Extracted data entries
== == ==
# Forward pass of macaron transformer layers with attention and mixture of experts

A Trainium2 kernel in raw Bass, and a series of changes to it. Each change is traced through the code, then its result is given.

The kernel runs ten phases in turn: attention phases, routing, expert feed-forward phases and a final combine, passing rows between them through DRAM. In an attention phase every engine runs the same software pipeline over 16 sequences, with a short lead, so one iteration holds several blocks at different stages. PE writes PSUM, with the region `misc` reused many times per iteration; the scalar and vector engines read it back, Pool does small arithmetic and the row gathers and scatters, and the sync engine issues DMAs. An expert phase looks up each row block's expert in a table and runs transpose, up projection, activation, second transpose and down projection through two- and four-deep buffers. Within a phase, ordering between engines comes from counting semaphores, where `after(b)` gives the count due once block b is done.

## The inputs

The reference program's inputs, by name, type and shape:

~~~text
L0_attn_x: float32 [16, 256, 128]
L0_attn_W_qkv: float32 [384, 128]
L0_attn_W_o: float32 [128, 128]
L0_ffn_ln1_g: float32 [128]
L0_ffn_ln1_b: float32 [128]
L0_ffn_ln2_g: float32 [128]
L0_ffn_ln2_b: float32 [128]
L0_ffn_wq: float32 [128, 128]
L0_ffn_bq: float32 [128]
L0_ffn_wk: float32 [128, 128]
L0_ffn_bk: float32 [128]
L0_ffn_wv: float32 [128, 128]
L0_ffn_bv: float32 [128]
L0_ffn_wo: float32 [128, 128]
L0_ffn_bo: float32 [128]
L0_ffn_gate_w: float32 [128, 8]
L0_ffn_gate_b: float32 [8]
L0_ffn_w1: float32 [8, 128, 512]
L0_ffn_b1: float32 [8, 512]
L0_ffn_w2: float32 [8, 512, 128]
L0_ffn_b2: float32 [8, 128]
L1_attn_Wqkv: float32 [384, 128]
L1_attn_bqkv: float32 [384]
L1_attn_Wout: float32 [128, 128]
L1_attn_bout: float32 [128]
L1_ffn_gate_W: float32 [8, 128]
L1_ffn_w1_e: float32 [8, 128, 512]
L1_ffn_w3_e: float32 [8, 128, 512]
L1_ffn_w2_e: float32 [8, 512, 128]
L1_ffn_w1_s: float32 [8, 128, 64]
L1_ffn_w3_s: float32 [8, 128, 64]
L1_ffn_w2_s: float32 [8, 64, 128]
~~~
== == ==
- [Assigned task]
In the data above, how many lines contain the word "inputs"? Write the number only.

- [Exercise result]
2